None of this, of course, is arguing against preparing for the worst
case. But I wonder: if they have limited resources (time, hardware) how
could the attackers decide that a quasi-brute force strategy (e.g.
assume 1-6 OPIE words) is more likely to be effective than say a pure
brute force one? My sense is that they can't and so their choice is kind
of another random element in the attack.

Also, let's not forget that those times are upper bounds. There's always
the chance they could get it on the 1st try or anywhere in between!

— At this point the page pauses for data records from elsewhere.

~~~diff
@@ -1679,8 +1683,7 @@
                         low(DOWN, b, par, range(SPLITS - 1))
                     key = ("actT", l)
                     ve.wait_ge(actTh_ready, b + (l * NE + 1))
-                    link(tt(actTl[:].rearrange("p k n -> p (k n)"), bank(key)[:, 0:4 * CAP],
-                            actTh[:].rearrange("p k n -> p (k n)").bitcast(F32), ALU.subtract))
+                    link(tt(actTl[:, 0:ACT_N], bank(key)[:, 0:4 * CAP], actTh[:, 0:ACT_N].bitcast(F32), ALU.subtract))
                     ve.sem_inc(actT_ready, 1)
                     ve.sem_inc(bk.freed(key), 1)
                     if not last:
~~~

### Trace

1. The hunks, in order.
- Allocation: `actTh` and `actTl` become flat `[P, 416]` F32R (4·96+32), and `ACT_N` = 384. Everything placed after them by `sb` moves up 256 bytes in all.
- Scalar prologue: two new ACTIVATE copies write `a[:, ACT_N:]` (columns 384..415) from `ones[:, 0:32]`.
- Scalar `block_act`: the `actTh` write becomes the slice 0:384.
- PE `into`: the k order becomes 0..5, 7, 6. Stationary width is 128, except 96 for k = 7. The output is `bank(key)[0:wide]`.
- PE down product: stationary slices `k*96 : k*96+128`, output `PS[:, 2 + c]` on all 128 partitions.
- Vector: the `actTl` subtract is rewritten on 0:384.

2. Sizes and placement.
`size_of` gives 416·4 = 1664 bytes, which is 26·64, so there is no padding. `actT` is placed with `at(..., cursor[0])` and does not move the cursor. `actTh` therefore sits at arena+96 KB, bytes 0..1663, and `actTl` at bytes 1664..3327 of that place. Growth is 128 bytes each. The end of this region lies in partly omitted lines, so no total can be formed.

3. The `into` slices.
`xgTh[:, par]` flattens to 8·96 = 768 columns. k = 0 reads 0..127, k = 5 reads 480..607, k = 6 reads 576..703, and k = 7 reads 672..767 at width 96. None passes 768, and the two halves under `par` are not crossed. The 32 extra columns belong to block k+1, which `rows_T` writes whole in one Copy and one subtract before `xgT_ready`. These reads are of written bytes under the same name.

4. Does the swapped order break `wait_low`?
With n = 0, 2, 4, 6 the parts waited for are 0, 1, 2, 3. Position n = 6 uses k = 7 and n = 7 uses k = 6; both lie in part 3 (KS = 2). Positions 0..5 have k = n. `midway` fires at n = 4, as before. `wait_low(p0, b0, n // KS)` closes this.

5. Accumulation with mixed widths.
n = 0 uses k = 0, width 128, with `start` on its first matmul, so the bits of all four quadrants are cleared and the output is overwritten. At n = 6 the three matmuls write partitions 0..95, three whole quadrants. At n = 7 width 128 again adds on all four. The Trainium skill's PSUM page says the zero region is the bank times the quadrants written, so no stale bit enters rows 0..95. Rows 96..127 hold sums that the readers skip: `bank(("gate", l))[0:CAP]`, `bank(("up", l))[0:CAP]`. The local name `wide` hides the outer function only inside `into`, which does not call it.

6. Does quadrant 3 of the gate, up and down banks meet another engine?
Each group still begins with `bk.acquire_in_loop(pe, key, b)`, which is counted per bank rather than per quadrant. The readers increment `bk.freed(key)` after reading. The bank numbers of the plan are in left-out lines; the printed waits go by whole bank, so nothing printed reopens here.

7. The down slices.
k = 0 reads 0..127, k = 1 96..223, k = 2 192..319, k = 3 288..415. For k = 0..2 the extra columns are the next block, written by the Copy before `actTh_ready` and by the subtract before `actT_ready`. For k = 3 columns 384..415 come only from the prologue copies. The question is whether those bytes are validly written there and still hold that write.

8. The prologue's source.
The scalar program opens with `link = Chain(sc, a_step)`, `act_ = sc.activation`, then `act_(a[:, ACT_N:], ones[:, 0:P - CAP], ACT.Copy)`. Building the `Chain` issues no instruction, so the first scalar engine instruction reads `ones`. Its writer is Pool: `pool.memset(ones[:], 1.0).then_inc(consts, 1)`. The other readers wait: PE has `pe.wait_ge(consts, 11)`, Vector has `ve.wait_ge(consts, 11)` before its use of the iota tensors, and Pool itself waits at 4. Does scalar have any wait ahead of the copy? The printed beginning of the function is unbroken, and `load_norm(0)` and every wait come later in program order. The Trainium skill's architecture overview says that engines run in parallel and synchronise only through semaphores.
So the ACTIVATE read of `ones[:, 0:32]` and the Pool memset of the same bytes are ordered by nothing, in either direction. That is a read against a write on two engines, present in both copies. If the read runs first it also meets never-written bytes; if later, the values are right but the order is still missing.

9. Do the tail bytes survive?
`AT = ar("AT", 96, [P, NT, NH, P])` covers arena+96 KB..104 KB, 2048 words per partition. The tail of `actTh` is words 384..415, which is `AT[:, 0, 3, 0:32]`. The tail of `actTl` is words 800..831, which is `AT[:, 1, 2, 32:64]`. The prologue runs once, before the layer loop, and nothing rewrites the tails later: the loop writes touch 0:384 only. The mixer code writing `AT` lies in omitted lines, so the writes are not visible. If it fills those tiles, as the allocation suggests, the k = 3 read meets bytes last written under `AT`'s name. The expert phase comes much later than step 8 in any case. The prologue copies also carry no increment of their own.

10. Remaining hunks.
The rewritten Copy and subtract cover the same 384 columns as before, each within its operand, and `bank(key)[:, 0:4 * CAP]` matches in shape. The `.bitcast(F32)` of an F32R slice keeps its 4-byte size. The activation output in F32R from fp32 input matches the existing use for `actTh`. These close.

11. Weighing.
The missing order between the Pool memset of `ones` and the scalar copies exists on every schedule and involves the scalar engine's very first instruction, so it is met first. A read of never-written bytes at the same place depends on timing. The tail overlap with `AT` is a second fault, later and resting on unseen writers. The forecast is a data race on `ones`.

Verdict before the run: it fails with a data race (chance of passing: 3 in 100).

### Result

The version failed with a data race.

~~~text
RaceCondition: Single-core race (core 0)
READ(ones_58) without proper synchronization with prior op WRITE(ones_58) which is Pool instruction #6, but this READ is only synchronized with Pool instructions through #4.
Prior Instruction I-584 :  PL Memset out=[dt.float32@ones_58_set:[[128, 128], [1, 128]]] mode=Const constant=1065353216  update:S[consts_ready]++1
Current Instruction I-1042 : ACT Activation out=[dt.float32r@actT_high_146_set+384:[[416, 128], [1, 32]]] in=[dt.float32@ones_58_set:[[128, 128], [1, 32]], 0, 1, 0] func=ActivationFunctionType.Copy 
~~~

On Tue, 2011-09-06 at 20:27 -0400, Ron Frazier wrote:
> Michael W.,
> 
> OK.  I'm impressed.  Assuming I did the math right, crack time is 98 
> thousand years with a 1000 pc botnet.
> 
> You've pretty much convinced me to use long simple pass phrases if I 
> have a choice, unless the website or application won't accept it.
> 
> Thanks for the info.  Thanks also to Michael T. and others who joined in 
> the discussion.
> 
> Here are some numbers I thought everyone might like to consider.  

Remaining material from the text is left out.